The legal fights would multiply– record labels, publishers, the RIAA– it seemed like everyone reacted and got in on the fight— suing the file-sharing services, and suing the college kids in dorm rooms who were utilizing them, suing ISPs… At various points, injunctions were granted, settlements were offered and accepted, but the sharing continued… the stealing of music was rampant and seemingly unstoppable.
As technological advances continued, the innovations that made this “sharing” possible grew in sophistication as well. The genie would not go back into the bottle. The lawsuits were costly and cumbersome, and they weren’t solving the problem. The music industry wasn’t coming up with a viable solution either. It shouldn’t be surprising — after all, the music industry was not equipped — or even conscious — of the idea of selling directly to the public. The industry was built on the model of creators under contract to labels who push distribution to retailers who ultimately sold product to consumers. The downloading was bypassing the retailers (and in some cases the labels) and going straight into the hands of the consumers, cutting out the traditional distribution chain that existed with physical product like CDs and cassettes.
The problem was clear, but a solution would require a major paradigm shift. It would require changes in licensing from the major labels, technological implementation, a strong marketing plan, and perhaps most importantly, an appealing value that would entice illegal downloaders to pay for music that was already free for the taking.
Steve Jobs quietly presented the answer. Steve Jobs and Apple introduced the iPod and iTunes software in 2001 and it was marginally successful, but the real shift wouldn’t come until 2003 with the launch of the iTunes Store. Steve Jobs not only had a vision, he had a plan — a plan that the music industry was initially reluctant to take part in. Jobs was intent on a singles-based sales structure with optional pricing for full albums. He determined that 99 cents per single song would be the standard price point — a suggestion that rankled many industry traditionalists. Nonetheless, Jobs eventually negotiated licensing agreements with all of the major labels. Of course in hindsight we see that there were few other options, but to his credit Steve Jobs could already see what was ahead…
In a 2003 interview Jobs spoke openly about the major labels and said, “When the Internet came along, and Napster came along, they didn’t know what to make of it. A lot of these folks didn’t use computers–weren’t on e-mail; didn’t really know what Napster was for a few years. They were pretty doggone slow to react. Matter of fact, they still haven’t really reacted, in many ways.” Jobs recognized the path that technology was taking, and the effect it would continue to have on the music industry, and more importantly, music itself.
He also understood intellectual property, and this may be the most important piece of the strategy that saved the music industry. Jobs stated, “If copyright dies, if patents die, if the protection of intellectual property is eroded, then people will stop investing.
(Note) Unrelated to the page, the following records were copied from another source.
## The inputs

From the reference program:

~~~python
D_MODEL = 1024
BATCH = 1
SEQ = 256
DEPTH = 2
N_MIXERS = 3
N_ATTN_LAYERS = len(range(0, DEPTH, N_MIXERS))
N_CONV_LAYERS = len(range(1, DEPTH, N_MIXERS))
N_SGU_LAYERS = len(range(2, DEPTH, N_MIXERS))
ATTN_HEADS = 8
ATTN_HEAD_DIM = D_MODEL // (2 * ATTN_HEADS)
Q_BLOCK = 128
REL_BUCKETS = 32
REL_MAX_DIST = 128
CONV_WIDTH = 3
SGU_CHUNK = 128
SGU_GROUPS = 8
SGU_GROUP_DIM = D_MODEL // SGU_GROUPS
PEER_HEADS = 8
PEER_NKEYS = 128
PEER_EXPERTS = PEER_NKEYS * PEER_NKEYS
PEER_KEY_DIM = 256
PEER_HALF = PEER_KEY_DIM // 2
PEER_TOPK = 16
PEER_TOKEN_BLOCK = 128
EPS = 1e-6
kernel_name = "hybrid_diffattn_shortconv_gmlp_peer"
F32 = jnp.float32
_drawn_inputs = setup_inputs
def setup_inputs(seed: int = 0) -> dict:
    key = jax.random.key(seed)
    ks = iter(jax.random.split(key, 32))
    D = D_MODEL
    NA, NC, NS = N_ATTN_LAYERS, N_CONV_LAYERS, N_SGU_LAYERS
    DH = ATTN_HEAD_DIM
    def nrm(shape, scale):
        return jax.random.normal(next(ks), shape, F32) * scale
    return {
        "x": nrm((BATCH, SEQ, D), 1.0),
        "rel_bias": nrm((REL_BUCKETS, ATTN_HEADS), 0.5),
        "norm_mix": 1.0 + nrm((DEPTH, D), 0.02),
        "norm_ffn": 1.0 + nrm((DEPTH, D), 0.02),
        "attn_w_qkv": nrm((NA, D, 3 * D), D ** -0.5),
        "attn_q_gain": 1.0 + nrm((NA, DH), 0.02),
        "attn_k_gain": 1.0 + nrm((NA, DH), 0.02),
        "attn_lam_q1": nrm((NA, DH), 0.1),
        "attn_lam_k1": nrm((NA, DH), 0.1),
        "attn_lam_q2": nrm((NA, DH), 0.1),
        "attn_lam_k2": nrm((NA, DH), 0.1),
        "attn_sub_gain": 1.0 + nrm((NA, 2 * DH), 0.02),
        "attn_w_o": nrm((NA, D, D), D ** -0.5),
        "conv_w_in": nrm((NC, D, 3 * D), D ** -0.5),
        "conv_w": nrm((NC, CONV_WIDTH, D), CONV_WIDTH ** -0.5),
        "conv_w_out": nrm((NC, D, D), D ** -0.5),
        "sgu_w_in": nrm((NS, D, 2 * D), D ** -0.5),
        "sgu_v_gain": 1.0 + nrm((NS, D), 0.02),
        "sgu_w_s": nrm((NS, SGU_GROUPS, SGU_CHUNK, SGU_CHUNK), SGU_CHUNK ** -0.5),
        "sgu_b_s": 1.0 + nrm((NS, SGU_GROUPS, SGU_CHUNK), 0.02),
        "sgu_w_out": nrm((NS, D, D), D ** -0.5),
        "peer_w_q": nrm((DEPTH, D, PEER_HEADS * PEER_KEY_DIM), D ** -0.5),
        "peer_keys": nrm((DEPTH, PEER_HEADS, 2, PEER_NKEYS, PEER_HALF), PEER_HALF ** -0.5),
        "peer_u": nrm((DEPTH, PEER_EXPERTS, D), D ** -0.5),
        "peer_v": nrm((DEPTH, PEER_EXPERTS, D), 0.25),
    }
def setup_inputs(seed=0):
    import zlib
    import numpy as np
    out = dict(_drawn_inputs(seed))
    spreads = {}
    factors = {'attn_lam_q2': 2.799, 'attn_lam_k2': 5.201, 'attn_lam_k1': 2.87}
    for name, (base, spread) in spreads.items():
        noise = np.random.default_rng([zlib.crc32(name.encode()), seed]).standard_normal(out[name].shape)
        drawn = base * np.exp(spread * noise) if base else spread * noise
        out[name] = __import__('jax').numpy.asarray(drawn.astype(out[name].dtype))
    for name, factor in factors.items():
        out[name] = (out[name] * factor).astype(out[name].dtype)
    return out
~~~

That hurts everyone. People need to have the incentive that if they invest and succeed, they can make a fair profit. Otherwise, they’ll stop investing. But on another level entirely, it’s just wrong to steal. Or, let’s put it another way: it is corrosive to one’s character to steal. We want to provide a legal alternative.” With iTunes, Jobs not only provided a legal alternative, but a more convenient alternative. He understood that people would pay 99 cents a song if it were easier than stealing, and of equal importance he understood that the vehicle — the iTunes application itself — would need to be free. iTunes didn’t just carry Jobs’ vision to fulfillment — it built a commercial superhighway and saved the music business.
These days it is hard to imagine a world without the iPod. But I encourage you to try to imagine a world in which a viable, marketable entity such as iTunes never existed. Before the iTunes store illegal downloading was on the rise, and there were no viable legal alternatives that provided the variety and consumer-demanded selections of the bygone mega-record stores. Would the industry have even more aggressively sued its customers? Would it have collapsed completely? Perhaps each major label would have eventually opened their own online music marketplace, but with what arcane limitations? Was it even possible that the major labels could reach enough of a consensus to integrate their technologies? Or would we need a separate Sony Walkpod for one genre while U2 fans would be relegated to the Island/DefJamPlayer? Thankfully, we will never know.
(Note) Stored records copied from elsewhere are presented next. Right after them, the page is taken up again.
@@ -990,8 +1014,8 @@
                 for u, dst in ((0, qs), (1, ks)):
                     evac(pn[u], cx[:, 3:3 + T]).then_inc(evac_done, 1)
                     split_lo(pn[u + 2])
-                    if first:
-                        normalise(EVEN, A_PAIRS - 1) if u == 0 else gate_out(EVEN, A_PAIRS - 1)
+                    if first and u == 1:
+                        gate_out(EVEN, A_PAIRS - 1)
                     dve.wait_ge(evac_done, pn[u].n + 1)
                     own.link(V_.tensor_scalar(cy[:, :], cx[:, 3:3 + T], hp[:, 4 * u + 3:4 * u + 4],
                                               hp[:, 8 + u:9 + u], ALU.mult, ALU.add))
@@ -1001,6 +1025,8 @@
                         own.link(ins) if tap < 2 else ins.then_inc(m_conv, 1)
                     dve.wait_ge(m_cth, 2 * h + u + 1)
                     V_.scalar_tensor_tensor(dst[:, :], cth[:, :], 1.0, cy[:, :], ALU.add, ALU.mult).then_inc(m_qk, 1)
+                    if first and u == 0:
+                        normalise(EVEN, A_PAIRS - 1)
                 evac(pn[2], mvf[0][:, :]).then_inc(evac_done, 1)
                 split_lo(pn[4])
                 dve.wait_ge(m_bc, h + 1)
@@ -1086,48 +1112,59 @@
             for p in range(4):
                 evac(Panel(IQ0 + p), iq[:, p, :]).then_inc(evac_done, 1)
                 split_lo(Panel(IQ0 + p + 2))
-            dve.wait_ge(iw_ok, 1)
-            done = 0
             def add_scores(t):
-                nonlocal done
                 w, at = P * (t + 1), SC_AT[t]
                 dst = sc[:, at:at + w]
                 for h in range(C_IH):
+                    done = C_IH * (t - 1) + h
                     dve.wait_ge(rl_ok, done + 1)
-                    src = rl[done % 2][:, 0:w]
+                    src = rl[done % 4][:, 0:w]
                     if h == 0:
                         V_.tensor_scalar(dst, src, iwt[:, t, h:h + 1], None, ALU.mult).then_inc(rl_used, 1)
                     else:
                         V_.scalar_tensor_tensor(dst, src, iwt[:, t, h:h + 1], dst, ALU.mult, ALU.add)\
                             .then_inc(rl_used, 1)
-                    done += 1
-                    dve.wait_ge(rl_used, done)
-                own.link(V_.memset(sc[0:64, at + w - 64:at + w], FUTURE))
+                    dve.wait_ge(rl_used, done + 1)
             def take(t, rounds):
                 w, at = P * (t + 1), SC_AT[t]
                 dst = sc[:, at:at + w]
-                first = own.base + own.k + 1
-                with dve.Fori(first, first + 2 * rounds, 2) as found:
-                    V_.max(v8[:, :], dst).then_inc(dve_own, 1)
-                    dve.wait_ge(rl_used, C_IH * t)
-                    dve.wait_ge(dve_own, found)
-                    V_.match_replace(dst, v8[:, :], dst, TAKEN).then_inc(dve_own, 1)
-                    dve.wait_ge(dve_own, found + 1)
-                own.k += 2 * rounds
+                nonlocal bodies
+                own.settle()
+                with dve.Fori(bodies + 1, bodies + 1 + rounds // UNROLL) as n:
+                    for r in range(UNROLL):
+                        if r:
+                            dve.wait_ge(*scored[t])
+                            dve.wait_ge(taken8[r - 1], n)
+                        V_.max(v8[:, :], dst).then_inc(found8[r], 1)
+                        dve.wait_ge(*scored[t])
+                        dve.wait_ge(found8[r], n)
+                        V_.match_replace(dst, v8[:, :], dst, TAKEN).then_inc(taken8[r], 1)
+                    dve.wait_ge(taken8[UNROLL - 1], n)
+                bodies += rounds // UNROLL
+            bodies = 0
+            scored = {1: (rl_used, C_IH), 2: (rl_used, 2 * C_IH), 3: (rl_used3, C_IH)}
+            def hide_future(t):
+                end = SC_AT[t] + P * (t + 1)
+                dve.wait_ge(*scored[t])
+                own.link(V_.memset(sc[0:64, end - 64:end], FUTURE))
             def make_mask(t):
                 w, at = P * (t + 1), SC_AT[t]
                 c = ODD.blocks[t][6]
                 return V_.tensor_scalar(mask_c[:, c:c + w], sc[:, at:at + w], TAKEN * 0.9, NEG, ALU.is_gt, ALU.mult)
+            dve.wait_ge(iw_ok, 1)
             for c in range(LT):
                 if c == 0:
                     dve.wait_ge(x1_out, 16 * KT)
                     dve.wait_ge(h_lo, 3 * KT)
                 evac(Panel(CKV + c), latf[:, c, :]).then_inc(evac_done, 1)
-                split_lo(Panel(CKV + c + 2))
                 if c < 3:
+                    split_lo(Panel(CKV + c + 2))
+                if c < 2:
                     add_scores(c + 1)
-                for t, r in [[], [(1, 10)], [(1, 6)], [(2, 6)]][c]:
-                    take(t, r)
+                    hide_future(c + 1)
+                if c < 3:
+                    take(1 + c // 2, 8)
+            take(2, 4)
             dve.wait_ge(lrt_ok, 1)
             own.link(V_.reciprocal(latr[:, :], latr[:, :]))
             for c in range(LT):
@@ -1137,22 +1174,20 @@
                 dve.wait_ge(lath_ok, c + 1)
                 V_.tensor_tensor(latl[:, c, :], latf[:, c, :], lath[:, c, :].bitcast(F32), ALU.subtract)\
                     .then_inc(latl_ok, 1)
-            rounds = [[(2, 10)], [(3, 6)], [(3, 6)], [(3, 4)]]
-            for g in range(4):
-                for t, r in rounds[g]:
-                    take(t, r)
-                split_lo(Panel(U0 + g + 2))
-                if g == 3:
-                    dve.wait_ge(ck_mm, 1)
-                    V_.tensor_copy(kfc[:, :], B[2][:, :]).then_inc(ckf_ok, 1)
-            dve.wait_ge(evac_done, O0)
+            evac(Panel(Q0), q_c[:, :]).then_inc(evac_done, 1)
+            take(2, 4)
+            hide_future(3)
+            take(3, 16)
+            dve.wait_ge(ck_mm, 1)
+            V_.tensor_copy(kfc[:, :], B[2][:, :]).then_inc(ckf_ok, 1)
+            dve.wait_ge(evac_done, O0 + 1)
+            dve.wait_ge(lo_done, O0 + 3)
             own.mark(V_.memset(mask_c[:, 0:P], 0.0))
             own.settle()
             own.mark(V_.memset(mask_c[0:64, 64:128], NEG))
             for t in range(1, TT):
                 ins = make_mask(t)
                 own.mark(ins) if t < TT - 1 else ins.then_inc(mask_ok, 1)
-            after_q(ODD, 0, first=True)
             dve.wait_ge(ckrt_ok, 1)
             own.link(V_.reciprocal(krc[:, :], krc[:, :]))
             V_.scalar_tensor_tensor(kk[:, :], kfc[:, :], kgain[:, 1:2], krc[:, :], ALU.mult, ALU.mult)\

I strongly believe that Steve Jobs did the impossible – he created a platform that would ultimately sway the public through its ease, affordable price-point, and vast selection. He brought together an industry that was disintegrating — fragmented and scrambling in every direction but the right one. Steve Jobs brought this industry together on a level playing field and confidently showed them the new rules of the game. He pointed towards the existing revenue potential — not the revenues of the past, full of packaging deductions and other physical goods profit points. Jobs pointed us towards revenues that existed in a brand new landscape. He knew that the music-oriented public was already far more sophisticated than the labels, and he knew what they would want, because as a music fan himself, he knew what he wanted.
A true innovator gives the market what it wants before the market knows what it wants. Steve Jobs was a true innovator. The music industry is still refining their models for business – and is taking a hell of a long time to let the old models go. But music is being consumed more than ever – songs are delivered faster, and there is more variety at our fingertips than ever before in the entire history of music. It is a special time — uncertain, exciting, scary, and quite exhilarating in its potential.
The music business will survive and will once again thrive – this time with majors and independents sharing nearly equal footing. Things don’t look the same as they did 15 years ago, and I guarantee that they will not look the same 5 years from now, but music is here to stay and as long as intellectual property is protected, it will always be a valuable commodity. To think we can completely control it is foolish — this is art in its commercial form — but it is art nonetheless: creative, unpredictable, and attractive when excellent.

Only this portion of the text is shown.